Lipsync 2 | Sync Labs | Readme and Docs

Introducing Lipsync 2.0

Lipsync 2.0 is a zero-shot model for generating realistic lip movements that match spoken audio. It works out of the box—no training or fine-tuning needed—and preserves a speaker’s unique style across different languages and video types. Whether you’re working with live-action footage, animation, or AI-generated characters, Lipsync 2.0 brings new levels of realism, control, and speed.

What it does

Zero-shot: No waiting around for training. Just drop in your video and audio—Lipsync 2.0 handles the rest.

Style preservation: The model picks up on how someone speaks by watching them speak. Even when translating across languages, it keeps their signature delivery.

Cross-domain support: Works with live-action humans, animated characters, and AI-generated faces.

Flexible workflows: Use it for dubbing, editing words in post, or reanimating entire performances.

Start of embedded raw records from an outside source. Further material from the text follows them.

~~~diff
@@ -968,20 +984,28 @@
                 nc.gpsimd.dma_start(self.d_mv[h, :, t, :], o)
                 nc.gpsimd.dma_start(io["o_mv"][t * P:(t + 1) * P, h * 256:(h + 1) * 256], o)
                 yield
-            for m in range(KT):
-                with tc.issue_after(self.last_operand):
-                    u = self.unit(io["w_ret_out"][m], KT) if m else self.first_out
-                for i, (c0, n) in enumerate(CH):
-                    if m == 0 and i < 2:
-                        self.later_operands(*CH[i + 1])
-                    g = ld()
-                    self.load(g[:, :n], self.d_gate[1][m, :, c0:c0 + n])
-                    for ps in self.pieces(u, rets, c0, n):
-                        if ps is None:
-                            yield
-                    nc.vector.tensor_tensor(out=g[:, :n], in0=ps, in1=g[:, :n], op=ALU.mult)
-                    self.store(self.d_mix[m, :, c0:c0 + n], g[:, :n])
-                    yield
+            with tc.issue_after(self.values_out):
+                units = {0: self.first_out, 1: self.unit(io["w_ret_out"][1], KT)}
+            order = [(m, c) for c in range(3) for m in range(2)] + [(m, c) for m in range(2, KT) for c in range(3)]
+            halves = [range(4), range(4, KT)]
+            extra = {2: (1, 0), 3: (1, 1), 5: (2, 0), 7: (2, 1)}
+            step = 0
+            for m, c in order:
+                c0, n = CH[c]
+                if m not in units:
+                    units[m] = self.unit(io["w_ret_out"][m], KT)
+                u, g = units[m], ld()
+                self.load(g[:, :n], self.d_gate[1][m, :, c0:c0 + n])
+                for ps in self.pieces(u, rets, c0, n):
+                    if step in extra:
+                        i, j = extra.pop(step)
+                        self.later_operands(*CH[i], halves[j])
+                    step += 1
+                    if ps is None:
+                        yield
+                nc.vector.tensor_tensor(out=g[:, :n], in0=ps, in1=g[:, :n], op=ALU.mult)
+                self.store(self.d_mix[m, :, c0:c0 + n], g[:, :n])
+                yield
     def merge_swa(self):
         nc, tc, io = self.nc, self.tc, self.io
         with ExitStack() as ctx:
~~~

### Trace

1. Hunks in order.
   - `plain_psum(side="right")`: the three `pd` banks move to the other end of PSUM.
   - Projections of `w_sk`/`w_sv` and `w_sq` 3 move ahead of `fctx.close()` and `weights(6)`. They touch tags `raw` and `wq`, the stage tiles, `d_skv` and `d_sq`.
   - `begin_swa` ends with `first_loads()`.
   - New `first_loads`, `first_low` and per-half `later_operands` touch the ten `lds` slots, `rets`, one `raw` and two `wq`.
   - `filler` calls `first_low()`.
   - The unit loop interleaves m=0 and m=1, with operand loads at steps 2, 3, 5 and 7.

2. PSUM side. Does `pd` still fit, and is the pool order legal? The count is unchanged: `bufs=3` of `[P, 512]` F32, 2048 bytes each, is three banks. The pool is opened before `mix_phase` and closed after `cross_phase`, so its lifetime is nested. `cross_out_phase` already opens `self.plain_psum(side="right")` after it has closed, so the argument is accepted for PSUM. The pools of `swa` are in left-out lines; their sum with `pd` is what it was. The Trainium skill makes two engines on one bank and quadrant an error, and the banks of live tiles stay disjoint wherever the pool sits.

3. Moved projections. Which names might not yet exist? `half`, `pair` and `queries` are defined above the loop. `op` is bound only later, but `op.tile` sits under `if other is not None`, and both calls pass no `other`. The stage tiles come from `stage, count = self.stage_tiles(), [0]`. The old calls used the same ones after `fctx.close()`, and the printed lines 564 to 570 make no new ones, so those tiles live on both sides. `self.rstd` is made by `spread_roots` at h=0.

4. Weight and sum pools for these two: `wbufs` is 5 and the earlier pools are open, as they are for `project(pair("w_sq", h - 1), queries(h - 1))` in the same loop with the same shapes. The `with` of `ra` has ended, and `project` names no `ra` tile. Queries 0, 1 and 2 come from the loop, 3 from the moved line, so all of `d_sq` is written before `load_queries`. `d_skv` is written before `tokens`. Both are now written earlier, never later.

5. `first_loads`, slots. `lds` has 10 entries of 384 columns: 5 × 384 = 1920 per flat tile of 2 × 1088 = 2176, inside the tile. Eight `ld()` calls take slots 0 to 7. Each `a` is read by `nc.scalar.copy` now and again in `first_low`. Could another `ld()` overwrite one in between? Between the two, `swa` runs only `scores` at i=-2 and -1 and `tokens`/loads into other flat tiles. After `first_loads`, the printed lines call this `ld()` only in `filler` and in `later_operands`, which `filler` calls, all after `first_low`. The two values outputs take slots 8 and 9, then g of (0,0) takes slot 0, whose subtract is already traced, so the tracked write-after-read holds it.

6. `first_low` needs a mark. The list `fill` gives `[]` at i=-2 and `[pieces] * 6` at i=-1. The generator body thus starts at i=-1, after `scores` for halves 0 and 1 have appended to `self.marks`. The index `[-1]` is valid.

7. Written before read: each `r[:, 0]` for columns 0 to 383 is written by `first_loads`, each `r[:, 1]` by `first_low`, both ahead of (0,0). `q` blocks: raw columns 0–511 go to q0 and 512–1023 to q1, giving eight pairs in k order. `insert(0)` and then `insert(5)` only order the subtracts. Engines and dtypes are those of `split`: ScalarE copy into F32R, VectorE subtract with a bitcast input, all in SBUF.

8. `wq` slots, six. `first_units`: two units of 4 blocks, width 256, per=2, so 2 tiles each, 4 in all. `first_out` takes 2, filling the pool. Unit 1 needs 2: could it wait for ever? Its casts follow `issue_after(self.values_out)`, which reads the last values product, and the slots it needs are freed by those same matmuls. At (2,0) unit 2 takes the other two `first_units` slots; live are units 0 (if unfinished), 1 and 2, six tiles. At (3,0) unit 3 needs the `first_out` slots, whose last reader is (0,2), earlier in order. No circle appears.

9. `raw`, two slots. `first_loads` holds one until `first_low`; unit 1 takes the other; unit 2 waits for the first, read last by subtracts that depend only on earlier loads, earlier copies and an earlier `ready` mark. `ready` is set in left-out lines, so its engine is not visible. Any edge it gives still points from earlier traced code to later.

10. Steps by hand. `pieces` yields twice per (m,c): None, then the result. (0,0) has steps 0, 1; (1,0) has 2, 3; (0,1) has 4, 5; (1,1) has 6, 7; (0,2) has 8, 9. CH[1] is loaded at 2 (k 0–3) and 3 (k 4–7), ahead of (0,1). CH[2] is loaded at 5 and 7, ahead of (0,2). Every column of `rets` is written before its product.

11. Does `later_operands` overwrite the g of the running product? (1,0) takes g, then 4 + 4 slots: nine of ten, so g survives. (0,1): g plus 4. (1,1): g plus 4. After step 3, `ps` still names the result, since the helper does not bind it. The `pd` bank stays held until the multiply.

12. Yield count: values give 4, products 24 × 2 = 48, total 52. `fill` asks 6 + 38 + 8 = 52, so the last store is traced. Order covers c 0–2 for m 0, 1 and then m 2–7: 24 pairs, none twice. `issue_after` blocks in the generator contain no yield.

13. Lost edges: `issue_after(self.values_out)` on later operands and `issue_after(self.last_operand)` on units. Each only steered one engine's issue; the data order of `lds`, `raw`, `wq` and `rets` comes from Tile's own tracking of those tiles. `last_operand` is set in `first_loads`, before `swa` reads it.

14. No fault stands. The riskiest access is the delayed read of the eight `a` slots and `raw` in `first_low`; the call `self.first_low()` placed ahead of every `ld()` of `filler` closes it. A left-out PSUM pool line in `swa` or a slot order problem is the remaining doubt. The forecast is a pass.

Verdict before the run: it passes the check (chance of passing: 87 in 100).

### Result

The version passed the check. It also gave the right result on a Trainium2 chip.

Key features Temperature control Fine-tune how expressive the lipsync is. Make it subtle or dial it up depending on the scene.

Active speaker detection Automatically detects who’s speaking in multi-person videos and applies lipsync only when that person is talking.

Flawless animation Handles everything from stylized 3D characters to hyperreal AI avatars. Not just for translation—this unlocks editable dialogue in post-production.

Record once, edit forever You don’t need multiple takes. Change dialogue after the fact while keeping the original speaker’s delivery intact.

Dub any video with AI If you can generate a video with text, you can dub it too. No need to capture everything on camera anymore.